Вдяков указал нам, что мы должны, держа руки на весу, слегка прикоснутся кончиками пальцев к донцу блюдца, к его несколько шершавому нижнему ободку, где кроваво ветвились несколько красных иероглифов, напоминающих отчасти раздавленных насекомых. Сначала нам казалось, что мы не сможем длительное время держать руки на весу, не опираясь локтями о стол и в то же время не опираясь кончиками пальцев на край блюдца. Однако впоследствии мы убедились, что это не так трудно, как нам почудилось вначале. Или же возбуждение, которым мы были охвачены, перечеркнуло все телесные неудобства.

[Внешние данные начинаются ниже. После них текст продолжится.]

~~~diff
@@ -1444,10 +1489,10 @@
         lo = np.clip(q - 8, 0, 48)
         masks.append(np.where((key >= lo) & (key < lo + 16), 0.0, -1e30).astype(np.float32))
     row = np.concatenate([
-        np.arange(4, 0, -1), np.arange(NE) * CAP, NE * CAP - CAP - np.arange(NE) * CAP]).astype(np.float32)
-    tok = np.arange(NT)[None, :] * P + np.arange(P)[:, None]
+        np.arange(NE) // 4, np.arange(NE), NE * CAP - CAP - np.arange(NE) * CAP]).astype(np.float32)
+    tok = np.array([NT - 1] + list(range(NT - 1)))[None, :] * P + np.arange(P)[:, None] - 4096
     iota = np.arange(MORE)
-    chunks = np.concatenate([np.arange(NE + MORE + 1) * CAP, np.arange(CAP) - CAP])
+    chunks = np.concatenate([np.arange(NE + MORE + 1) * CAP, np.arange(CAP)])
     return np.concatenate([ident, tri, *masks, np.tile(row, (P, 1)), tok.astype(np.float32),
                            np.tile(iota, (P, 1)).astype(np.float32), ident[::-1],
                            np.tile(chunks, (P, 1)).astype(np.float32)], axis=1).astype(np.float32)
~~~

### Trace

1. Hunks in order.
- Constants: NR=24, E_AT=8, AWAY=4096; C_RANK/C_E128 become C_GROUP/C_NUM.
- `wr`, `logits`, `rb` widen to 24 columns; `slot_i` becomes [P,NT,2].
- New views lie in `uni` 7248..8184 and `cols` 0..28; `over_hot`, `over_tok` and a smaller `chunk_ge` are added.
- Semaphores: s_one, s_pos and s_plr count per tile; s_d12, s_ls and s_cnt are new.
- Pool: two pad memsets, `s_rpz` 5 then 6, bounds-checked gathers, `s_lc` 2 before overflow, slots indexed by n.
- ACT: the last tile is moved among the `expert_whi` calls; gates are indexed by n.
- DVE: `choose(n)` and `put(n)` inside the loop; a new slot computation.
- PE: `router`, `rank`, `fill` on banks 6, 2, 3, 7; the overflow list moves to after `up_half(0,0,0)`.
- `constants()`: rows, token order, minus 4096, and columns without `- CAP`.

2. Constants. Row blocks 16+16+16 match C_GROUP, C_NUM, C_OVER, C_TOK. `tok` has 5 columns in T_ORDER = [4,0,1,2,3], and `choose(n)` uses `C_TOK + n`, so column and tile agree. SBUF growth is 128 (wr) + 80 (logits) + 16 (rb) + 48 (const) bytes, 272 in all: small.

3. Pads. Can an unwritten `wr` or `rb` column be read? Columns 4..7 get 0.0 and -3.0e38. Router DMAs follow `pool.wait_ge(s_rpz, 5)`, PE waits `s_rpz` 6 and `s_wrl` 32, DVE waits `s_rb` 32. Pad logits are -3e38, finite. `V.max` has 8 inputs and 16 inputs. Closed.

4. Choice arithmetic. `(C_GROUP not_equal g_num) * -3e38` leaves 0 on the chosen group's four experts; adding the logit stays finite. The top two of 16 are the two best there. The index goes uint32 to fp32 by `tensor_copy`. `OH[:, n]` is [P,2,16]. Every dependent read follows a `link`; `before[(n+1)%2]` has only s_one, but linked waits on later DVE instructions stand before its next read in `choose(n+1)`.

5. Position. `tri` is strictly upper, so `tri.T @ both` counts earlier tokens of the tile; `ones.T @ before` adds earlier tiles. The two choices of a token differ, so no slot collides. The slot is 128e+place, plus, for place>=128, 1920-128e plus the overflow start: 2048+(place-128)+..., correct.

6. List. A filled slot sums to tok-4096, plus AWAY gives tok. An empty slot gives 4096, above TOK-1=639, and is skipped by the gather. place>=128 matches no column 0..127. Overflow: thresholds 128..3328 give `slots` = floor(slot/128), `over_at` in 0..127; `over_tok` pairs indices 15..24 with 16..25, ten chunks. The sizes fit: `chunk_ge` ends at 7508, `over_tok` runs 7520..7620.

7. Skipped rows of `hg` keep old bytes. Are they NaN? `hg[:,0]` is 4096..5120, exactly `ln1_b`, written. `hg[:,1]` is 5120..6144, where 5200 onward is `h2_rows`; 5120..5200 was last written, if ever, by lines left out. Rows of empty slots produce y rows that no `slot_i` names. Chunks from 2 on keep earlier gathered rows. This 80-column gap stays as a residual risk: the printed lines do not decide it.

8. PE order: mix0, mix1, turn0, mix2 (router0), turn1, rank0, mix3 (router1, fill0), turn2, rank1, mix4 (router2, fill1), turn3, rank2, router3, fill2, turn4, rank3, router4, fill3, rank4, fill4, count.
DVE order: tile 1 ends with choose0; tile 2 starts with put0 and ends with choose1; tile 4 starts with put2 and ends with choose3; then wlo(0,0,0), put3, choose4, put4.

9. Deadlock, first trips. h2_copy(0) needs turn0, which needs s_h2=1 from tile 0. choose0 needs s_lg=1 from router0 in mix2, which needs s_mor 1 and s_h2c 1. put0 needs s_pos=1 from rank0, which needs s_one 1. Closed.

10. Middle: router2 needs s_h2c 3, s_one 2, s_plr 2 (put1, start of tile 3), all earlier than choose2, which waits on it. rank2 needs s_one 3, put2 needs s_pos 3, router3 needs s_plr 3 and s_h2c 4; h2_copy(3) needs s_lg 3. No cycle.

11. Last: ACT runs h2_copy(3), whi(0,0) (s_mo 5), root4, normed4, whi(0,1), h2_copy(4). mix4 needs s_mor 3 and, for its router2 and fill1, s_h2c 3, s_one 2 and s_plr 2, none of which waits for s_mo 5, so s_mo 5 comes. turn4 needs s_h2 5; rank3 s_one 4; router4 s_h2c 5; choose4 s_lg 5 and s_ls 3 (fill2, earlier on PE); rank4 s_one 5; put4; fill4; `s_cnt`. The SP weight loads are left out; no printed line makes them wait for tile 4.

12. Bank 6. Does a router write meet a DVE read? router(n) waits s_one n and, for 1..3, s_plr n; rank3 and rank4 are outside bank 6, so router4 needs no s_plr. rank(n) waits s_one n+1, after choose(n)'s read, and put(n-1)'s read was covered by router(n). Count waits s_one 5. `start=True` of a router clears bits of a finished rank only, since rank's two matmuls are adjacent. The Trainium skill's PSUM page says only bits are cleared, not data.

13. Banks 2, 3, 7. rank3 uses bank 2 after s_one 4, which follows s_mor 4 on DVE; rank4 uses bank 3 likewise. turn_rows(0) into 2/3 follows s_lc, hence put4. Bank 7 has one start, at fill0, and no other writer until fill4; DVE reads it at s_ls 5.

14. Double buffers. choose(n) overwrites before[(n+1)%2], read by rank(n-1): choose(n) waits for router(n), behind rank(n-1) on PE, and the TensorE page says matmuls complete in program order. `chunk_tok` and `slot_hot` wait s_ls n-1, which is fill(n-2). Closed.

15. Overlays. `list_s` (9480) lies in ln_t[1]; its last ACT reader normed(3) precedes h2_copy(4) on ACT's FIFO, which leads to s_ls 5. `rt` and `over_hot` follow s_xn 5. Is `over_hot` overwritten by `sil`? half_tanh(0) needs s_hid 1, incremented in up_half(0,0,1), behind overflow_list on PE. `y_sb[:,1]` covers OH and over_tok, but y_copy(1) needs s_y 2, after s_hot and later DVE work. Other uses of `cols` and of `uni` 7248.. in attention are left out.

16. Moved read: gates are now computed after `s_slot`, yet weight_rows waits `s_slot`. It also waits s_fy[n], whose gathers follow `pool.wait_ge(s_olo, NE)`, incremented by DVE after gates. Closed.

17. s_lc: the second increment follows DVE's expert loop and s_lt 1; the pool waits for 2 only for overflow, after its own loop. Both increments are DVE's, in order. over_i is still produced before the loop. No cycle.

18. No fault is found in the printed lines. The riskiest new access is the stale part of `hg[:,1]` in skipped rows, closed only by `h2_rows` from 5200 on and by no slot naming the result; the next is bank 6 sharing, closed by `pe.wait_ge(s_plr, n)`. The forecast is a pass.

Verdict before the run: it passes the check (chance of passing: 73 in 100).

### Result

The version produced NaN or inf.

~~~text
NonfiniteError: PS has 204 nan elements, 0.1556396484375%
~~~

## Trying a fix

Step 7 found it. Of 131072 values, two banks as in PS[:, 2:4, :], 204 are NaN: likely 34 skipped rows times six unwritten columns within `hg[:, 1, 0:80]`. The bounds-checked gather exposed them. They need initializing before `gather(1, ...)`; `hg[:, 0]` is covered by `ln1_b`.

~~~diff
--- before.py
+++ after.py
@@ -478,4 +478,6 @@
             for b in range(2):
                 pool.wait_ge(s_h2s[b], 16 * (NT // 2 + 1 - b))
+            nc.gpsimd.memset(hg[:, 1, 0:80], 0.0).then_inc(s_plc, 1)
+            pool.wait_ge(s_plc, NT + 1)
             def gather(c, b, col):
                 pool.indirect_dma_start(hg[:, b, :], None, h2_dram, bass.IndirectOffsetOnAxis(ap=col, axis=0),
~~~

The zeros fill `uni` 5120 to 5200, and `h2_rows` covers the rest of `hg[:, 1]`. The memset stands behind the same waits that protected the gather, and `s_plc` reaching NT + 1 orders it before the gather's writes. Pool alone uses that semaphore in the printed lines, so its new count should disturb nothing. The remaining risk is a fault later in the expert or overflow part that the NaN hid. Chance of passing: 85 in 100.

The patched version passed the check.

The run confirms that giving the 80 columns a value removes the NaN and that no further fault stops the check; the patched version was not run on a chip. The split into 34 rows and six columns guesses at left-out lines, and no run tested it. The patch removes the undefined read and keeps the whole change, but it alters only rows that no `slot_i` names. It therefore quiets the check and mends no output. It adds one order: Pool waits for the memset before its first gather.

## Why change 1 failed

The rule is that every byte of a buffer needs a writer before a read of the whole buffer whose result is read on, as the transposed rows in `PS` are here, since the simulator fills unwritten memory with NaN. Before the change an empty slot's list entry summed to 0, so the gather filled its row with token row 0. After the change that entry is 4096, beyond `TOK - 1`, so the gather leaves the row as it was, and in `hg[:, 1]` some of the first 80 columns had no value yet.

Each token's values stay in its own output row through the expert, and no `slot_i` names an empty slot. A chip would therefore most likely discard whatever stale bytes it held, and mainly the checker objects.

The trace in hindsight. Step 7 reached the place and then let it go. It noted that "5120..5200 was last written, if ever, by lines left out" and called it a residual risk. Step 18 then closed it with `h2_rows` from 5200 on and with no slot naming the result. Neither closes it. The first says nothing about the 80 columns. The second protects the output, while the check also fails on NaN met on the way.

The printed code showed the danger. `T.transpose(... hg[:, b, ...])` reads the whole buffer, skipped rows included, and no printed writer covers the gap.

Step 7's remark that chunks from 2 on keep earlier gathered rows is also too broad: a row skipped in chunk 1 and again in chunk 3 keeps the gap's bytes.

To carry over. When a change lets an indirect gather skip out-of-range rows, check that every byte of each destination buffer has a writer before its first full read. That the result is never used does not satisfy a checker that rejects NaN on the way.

Наконец все присутствующие, сидящие вокруг стола, протянули руки к блюдцу, находящемуся в центральной окружности, и почти что коснулись его подушечками пальцев. И драматург, не повышая голоса, просто и несколько печально спросил: «Лиза, ты здесь?»
Блюдце тут же двинулось по бумаге с легким невесомым шорохом. Признаться, мы, настроенные отчего-то на долгое благоговейное ожидание, были одновременно испуганы и несколько разочарованы этим быстрым откликом блюдца. Стремительно, как нам показалось, переползая от одной буквы к другой, блюдце вывело слово «Давно». До нас не сразу дошел леденящий смысл этого высказывания – она д а в н о присутствовала в комнате. Несмотря на испуг, кто-то из нас нервно рассмеялся.
Не станем отрицать, что мы были смущены и растеряны. С одной стороны, наше любопытство было чрезвычайно возбуждено, а ощущение, испытанное нами при первом движении блюдца (мы совершенно отчетливо почувствовали его внутреннюю наполненность, почувствовали, как электризуются наши слегка дрожащие пальцы, находящиеся в тревожном общении с невесомым, но сильным энергетическим сгустком), было весьма сильным. С другой стороны, мы все еще обладали некоторой внутренней отстраненностью, которой весьма дорожили и которую боялись потерять, вступив в непосредственный диалог с блюдцем. Нам казалось, это могло быть воспринято как своего рода капитуляция. Кем воспринято? Самим блюдцем? И перед чем, собственно говоря, капитуляция? Какая еще капитуляция?